Politicians, Pollsters Manipulate Media in Foley Scandal

The real question in the Foley scandal is what did the media know, and when did they know it?
Once again, either knowingly or naively, the mainstream media could not resist the October surprise story, even as it unveiled their own lack of integrity in reporting.
In a candid interview with Amy Goodman on Democracy Now, ABC producer Maddy Sauer explains how they broke the Foley email story. What she does not explain is when they knew about the emails, how long they held on to the story, and who decided when to release the information.
Here’s a portion of the transcript published by Democracy Now:

Amy Goodman: Tell us exactly how this went down. Tell us how you developed this story.
Maddy Sauer: Well, it started on Thursday, when we ran a story on our website after we had obtained some emails that were written to a 16-year-old former congressional page from Congressman Foley that the page had forwarded on to a congressional staffer, saying that they made him uncomfortable.
And these were certainly not the sexually explicit emails we later obtained, but they were strange things that you wouldn’t think that a congressman would be writing to a junior in high school: “What do you want for your birthday? What kind of stuff do you like to do? I like to work out. I like to keep in shape.” And it was enough that the young boy had gotten a little freaked out by it and forwarded it along to a staffer. And those were the emails we had initially obtained, and we did a story on that on Thursday.
Amy Goodman: And how did you get this information?
Maddy Sauer: They were passed to a colleague of mine from a source, not someone from a Democratic campaign, a source on the Hill.
And when we talked to Foley's office about those emails, they seemed to know all about them. “It’s no big deal. He is overly friendly. He’s overly engaging. If he’s guilty of anything, that’s all he’s guilty of. He’s very close with the pages. He has worked with the page program for some time.”
So we published that story, and then almost immediately we began receiving emails from former pages, some going back as far as five years, who said this is the tip of the iceberg. There is so much more here.
And Thursday night, I started reaching out to them by phone and email and talking to them Thursday night and Friday morning. And Friday morning, I received transcripts from two different former pages that were instant messages between former pages and the congressman, and they were very sexually explicit, and they were very similar. Both of them contained similar language, similar requests that the congressman had asked the young boys to do.
Read entire transcript
Sauer does not explain when ABC originally obtained the emails or who the “source on the Hill” is. Though Sauer notes it was not from a Democratic campaign, she does not say if the source is Nancy Pelosi or other leading Democrat with an obvious motive for wanting a scandal five weeks before election day.
And do your teenagers keep written transcripts of their email or instant messages for years? Were they planning to use them for blackmail later in their careers? Why didn’t any of them notify authorities?
In an AP story about former Foley chief of staff Kirk Fordham resigning, we learn that, in fact, media had questioned Rep. Rodney Alexander, R-La., who was sponsoring the 16-year-old page who received the original emails, last November. Reporters questioned him a second time in the spring about the same emails. Alexander says he notified the boy’s family and discussed the messages with John Boehner of Ohio on the House floor. Read entire story.
So why no breaking stories at that time? If reporters and producers were genuinely concerned about teen safety on Capitol Hill, surely someone would have blown the whistle.

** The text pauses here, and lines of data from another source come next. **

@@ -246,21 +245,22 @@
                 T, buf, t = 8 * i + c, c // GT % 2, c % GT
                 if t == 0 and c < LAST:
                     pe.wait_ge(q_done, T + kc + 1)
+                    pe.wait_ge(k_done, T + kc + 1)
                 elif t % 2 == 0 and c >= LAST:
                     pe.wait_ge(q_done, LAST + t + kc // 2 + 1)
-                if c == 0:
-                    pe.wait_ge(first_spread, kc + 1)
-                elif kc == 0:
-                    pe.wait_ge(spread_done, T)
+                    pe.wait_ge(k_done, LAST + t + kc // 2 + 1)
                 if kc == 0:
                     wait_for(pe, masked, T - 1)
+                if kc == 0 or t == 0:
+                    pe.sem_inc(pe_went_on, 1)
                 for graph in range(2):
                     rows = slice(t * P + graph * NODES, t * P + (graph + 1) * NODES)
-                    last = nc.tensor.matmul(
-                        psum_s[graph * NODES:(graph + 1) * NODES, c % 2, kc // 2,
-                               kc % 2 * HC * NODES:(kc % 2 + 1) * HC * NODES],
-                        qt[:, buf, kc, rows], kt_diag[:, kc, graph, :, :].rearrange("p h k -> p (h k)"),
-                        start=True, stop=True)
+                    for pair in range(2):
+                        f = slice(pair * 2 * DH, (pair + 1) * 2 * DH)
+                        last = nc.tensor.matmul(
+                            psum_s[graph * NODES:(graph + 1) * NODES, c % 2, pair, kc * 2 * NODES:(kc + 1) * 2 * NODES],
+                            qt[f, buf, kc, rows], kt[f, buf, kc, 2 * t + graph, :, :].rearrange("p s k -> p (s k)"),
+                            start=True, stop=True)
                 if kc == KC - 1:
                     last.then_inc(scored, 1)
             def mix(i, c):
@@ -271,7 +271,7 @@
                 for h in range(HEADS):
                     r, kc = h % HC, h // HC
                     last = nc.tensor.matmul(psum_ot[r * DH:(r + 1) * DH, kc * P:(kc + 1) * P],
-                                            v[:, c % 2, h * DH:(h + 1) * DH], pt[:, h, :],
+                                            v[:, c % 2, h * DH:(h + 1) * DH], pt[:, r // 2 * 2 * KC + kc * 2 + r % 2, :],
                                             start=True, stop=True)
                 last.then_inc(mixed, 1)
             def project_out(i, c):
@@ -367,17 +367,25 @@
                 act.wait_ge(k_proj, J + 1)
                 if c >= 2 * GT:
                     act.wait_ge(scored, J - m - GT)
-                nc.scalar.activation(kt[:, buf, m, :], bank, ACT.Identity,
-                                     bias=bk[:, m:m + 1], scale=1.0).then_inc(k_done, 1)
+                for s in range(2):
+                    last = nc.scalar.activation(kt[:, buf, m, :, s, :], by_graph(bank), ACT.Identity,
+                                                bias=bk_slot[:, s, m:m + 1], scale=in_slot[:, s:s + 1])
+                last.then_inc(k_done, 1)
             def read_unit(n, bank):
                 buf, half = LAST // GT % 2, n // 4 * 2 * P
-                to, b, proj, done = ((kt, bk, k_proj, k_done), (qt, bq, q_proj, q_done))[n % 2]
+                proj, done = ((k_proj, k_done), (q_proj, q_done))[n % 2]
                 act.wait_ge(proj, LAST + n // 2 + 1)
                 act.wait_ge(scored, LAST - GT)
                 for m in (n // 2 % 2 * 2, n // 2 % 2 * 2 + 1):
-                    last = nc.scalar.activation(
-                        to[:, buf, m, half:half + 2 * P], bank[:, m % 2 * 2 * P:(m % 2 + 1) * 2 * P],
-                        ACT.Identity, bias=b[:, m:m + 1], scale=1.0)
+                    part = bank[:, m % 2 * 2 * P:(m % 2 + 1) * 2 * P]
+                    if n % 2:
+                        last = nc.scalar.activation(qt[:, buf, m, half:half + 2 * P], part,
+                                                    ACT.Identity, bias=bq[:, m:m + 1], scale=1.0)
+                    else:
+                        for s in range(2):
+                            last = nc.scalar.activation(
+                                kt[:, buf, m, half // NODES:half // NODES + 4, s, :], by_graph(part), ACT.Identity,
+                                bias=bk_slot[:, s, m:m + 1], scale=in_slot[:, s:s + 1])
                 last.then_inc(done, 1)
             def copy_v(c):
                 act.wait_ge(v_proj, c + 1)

Sauer acknowledges ABC’s first story was about these same innocuous emails, where Foley asks for a picture of the boy and asks what he would like for his birthday.
ABC decided to air the story that was already 11 months old.
Only then did other pages come forward, Sauer says, with other emails and salacious instant messages.
How did they discern their authenticity? We are left to simply trust ABC.

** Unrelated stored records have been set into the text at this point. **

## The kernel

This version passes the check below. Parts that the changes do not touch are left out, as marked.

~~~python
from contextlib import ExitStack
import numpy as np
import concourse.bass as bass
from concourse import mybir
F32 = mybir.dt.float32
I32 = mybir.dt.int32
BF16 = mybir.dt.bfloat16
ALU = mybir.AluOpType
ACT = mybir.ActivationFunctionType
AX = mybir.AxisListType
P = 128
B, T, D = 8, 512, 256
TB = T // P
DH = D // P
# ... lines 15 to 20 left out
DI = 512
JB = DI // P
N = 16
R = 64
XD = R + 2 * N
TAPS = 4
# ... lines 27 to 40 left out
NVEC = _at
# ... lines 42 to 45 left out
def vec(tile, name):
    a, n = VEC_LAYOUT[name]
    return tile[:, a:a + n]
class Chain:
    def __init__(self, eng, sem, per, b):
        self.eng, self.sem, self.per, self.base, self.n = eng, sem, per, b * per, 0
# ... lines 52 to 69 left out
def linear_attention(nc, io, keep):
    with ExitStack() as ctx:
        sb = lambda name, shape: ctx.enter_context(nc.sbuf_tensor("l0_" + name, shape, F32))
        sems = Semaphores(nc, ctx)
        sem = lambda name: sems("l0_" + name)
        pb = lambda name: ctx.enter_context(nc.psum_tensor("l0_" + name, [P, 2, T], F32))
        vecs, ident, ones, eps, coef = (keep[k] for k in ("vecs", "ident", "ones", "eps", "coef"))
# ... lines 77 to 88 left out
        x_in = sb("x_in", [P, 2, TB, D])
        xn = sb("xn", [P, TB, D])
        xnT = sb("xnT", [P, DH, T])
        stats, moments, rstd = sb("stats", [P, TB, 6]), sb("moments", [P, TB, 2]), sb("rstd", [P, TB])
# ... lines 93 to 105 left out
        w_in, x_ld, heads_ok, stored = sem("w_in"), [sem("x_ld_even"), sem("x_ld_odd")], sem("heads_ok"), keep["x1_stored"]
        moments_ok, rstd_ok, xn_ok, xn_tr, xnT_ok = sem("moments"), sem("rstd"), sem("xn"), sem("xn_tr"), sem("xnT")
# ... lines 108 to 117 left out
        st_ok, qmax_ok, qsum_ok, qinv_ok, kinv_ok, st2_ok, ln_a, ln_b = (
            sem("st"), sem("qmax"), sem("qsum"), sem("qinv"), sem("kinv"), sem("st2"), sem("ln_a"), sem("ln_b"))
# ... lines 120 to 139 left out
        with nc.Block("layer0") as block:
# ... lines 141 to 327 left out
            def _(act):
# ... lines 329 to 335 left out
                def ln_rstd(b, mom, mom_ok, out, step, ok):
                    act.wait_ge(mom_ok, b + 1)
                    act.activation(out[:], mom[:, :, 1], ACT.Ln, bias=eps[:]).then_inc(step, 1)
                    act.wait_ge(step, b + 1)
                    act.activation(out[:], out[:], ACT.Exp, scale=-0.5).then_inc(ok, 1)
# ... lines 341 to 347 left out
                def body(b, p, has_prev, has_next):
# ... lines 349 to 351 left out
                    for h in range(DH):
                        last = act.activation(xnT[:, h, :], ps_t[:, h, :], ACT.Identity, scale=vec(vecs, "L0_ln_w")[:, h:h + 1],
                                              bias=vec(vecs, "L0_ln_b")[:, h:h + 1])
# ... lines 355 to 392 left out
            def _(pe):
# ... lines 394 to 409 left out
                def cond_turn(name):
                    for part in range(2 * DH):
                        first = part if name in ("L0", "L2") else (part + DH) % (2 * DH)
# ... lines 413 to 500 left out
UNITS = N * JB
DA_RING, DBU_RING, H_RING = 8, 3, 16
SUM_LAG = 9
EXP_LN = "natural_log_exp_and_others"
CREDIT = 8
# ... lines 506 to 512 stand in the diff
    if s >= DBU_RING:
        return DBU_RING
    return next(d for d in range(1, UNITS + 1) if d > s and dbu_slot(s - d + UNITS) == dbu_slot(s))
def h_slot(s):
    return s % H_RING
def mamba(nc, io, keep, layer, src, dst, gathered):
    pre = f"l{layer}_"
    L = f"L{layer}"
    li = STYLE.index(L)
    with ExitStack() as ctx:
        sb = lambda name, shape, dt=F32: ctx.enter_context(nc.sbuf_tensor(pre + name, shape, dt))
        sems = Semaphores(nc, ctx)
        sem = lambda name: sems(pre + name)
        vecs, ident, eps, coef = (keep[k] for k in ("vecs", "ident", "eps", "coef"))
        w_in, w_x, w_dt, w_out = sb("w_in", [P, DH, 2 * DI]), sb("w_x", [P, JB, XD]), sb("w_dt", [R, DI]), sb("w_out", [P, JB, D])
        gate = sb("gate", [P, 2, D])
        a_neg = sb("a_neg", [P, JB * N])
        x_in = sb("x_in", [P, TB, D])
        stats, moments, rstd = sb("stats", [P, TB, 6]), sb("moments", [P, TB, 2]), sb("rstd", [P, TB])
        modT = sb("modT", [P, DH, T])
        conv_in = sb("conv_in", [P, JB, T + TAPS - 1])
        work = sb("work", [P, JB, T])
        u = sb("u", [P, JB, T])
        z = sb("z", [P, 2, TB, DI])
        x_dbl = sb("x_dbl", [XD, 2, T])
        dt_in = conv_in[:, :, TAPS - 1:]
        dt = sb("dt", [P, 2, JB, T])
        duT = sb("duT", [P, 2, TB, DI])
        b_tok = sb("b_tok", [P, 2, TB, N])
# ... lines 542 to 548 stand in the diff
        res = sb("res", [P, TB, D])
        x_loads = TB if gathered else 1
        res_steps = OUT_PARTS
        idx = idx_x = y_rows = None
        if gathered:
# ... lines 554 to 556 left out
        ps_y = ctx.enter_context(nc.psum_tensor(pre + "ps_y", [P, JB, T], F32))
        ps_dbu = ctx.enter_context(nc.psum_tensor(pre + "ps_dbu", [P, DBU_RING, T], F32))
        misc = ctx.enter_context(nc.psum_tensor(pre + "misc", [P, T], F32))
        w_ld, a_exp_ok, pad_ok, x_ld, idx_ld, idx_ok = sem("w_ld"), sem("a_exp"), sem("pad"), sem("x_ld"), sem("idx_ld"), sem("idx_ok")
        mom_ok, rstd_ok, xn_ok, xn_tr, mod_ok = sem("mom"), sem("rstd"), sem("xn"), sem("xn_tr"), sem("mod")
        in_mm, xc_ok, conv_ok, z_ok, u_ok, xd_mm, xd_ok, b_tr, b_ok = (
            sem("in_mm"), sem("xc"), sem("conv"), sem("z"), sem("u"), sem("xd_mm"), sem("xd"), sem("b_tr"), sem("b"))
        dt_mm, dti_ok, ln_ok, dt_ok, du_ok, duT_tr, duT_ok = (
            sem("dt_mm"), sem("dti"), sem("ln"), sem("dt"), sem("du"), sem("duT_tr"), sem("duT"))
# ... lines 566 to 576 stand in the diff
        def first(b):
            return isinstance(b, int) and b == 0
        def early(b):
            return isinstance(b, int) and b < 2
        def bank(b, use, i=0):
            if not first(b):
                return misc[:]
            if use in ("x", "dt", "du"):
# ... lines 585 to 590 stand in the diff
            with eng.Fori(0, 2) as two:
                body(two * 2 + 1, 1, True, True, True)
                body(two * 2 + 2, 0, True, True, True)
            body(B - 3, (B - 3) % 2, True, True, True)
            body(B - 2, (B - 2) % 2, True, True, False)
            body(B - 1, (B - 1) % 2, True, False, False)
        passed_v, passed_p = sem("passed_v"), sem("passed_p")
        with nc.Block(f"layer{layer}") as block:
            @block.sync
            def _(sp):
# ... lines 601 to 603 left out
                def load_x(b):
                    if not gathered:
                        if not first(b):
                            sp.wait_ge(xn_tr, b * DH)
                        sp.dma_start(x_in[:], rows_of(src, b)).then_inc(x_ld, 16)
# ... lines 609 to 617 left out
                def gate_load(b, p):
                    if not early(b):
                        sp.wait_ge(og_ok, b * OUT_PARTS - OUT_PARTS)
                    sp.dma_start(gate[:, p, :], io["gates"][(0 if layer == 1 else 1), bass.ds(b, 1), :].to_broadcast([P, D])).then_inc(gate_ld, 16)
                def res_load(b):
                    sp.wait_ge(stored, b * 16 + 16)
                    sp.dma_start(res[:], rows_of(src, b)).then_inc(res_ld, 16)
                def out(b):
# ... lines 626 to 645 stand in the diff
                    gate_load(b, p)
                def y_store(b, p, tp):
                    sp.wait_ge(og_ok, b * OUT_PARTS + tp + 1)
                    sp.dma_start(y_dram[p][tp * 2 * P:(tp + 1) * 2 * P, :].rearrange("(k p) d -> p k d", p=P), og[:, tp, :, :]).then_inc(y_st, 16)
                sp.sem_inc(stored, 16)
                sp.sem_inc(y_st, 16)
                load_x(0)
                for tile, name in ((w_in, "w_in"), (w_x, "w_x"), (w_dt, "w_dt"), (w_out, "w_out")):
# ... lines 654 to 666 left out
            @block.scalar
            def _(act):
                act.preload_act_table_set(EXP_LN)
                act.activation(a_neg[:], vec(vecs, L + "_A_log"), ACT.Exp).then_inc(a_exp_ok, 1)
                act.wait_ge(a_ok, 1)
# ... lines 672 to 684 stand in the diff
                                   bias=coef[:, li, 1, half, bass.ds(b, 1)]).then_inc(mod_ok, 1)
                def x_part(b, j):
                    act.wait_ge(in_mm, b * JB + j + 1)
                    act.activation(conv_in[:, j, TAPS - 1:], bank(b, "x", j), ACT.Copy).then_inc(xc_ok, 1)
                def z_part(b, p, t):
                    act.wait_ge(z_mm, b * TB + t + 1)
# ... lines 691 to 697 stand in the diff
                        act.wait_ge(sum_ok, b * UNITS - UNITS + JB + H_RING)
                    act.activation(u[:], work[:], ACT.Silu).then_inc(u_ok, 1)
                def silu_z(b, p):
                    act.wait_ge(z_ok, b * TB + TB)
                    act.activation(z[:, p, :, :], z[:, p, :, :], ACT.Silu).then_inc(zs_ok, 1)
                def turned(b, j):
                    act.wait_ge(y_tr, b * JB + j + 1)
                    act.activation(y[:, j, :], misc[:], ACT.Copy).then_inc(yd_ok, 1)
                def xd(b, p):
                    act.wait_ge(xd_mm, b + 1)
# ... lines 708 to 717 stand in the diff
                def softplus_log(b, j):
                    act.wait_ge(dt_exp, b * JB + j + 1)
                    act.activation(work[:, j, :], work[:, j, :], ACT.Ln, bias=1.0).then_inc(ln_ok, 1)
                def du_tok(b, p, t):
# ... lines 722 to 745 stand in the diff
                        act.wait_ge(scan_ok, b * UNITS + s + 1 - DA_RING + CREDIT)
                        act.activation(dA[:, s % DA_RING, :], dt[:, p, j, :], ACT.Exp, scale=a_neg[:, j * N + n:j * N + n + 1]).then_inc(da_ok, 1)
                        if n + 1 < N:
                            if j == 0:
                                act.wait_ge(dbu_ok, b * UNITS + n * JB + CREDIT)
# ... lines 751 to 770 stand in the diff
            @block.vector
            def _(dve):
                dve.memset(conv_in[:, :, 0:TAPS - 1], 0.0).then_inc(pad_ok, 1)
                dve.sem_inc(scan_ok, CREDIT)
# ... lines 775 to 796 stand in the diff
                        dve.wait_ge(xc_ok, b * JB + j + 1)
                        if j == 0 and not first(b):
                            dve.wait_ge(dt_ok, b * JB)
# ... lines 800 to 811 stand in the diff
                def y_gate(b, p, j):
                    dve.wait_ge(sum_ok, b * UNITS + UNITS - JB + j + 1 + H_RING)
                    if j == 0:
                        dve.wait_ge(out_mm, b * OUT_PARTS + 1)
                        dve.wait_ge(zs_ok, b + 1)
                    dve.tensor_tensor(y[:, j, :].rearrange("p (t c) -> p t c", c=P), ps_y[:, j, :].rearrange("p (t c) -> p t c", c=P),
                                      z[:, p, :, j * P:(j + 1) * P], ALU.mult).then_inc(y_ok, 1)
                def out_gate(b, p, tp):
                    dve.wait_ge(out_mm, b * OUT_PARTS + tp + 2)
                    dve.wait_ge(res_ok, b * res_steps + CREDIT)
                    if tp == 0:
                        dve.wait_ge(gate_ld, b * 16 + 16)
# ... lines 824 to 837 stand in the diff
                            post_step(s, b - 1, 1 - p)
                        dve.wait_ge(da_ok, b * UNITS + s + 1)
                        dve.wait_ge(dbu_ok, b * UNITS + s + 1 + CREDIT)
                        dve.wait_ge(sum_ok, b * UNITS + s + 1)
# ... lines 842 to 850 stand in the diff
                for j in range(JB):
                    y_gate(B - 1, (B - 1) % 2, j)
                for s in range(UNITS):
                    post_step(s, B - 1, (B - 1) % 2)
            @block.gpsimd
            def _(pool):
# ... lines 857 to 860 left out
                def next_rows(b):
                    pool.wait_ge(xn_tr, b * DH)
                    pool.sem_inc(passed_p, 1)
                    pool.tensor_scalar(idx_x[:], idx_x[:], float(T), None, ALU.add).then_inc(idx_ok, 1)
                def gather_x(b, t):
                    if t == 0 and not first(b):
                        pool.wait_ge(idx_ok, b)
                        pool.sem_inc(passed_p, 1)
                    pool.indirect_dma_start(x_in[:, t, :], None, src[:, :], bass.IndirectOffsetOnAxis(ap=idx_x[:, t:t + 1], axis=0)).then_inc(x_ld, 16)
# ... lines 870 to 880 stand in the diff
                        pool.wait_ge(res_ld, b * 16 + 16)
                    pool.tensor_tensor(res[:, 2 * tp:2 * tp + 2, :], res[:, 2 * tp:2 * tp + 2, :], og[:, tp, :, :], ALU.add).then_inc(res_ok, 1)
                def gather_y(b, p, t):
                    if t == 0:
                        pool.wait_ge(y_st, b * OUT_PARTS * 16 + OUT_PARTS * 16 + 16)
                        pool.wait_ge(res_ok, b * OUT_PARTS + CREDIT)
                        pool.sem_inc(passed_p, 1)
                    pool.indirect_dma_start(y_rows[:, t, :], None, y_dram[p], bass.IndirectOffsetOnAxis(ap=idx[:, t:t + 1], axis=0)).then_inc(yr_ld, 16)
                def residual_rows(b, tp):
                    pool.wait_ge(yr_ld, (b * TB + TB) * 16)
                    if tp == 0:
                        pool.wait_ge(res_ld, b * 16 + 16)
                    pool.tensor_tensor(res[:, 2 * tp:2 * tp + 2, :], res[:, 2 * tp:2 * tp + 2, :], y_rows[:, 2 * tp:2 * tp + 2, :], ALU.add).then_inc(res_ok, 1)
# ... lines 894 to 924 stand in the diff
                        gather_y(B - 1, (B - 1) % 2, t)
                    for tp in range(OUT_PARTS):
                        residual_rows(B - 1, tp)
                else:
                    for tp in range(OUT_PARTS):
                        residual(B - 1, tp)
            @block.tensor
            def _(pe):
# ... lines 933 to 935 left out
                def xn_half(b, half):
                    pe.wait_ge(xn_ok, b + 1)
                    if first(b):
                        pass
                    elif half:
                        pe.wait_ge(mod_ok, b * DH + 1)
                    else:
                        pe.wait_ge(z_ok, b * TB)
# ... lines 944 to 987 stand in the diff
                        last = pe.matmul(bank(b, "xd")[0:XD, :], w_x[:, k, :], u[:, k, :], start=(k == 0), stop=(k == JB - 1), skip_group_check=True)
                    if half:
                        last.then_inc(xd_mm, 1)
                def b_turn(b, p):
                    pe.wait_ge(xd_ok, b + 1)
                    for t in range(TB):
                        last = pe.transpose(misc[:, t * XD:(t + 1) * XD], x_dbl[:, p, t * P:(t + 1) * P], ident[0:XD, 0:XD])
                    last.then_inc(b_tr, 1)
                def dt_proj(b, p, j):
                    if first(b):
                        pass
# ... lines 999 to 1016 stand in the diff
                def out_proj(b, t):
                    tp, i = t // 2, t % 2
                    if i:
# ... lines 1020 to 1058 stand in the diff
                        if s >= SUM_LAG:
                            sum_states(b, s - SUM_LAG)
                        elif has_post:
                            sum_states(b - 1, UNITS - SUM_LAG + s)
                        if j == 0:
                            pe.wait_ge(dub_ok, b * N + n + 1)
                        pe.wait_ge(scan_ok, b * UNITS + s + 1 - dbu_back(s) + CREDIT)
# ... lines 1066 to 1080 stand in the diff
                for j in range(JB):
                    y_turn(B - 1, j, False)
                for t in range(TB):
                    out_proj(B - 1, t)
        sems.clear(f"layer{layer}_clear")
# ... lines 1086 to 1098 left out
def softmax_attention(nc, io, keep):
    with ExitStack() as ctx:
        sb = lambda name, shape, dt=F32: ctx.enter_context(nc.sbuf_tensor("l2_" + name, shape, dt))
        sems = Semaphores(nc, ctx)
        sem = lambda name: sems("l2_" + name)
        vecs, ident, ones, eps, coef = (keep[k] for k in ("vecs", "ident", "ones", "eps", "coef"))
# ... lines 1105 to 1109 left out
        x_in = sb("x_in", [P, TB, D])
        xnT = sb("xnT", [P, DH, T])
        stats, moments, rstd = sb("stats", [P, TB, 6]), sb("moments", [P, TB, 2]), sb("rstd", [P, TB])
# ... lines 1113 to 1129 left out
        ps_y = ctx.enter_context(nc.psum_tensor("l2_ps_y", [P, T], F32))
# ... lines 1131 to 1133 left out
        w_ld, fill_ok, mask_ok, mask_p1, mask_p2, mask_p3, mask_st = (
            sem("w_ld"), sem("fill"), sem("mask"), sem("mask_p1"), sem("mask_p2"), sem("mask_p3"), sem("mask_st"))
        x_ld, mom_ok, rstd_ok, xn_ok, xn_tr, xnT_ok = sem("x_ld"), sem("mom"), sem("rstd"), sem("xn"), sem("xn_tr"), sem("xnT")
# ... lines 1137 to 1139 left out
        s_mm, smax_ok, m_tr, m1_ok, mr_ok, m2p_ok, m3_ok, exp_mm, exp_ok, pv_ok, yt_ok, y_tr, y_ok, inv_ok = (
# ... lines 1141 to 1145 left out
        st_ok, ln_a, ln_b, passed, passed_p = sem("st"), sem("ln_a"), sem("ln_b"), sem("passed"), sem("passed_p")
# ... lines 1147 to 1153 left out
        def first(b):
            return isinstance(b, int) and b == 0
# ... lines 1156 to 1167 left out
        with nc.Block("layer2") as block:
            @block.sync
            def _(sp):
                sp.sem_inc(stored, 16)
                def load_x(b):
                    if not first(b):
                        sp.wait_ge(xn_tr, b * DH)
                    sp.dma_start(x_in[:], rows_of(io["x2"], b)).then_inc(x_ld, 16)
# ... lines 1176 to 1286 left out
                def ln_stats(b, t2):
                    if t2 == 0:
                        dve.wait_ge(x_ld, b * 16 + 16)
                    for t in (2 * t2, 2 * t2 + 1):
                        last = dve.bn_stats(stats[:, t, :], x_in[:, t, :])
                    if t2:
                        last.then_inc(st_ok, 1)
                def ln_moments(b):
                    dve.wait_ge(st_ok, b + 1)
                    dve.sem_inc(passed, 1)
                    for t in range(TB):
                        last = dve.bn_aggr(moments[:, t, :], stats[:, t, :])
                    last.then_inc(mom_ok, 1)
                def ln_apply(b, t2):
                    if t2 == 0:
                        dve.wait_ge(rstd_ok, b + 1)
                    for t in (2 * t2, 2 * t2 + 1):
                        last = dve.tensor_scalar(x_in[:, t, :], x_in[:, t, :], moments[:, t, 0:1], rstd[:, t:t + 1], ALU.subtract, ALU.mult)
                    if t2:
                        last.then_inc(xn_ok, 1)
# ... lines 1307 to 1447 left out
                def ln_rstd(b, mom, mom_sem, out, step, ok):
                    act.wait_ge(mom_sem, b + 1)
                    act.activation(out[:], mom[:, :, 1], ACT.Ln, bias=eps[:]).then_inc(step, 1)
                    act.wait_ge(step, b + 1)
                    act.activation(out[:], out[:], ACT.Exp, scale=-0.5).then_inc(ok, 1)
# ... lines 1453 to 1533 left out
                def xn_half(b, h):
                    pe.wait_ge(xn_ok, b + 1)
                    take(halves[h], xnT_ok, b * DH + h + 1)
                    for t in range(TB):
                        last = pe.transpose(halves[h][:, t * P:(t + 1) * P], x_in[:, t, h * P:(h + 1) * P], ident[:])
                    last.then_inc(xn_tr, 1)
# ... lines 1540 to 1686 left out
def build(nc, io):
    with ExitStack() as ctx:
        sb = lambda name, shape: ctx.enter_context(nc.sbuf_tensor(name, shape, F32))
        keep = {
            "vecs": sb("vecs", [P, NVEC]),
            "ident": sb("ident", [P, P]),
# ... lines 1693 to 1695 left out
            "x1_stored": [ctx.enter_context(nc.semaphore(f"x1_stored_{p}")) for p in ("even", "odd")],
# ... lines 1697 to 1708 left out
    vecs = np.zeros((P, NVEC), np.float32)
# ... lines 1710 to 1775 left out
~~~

Ironically, CNN tried to interview someone at Stop Sex Predators, a blog site that posted the Foley emails. The person slammed the mainstream media for not breaking this year-old story in the first place.
Check it out.
The Republicans also successfully manipulate the media. Goodman herself, in speaking to a packed Student Union Ballroom at UNM Sept. 28, noted how the New York Times admitted to holding the story on the National Security Agency’s domestic spying program for 13 months when The Times could have exposed it a month before the 2004 presidential election. Editors explained administration officials convinced them it would be bad for national security to break the story.
And remember Memogate: another October surprise story that back fired big time. CBS News admitted it could not verify the authenticity of memos about President Bush’s National Guard Service. The fallout resulted in four CBS employees being ousted and in the resignation of Dan Rather.
They just never seem to learn. Time and again we see corporate media surrendering their allegiance to readers in order to play politics and influence elections.
In another predictable move, the mainstream media felt duty-bound to publicize the Zogby poll done during the same days the Foley scandal was breaking – giving the Democrats a predictable lead. They fail to mention polls a month before an election are virtually meaningless to actual election outcomes anyway.
When the media falls prey to such political calculations, or worse, are knowing accomplices in them, their role is not lost on discerning readers.

October 03, 2006

Wilson to Give Away Foley Money

Wilson_1
Heather Wilson

Rep. Heather Wilson, R-N.M., will give $8,000 received from disgraced Rep. Mark Foley, R-Fla., to three Albuquerque nonprofits. They include All Faiths Receiving Home, Fetal Alcohol Syndrome Peer Education Project, and First United Methodist Church. Wilson’s challenger in the upcoming election, Attorney General Patricia Madrid, wants Wilson held accountable for Foley’s misconduct…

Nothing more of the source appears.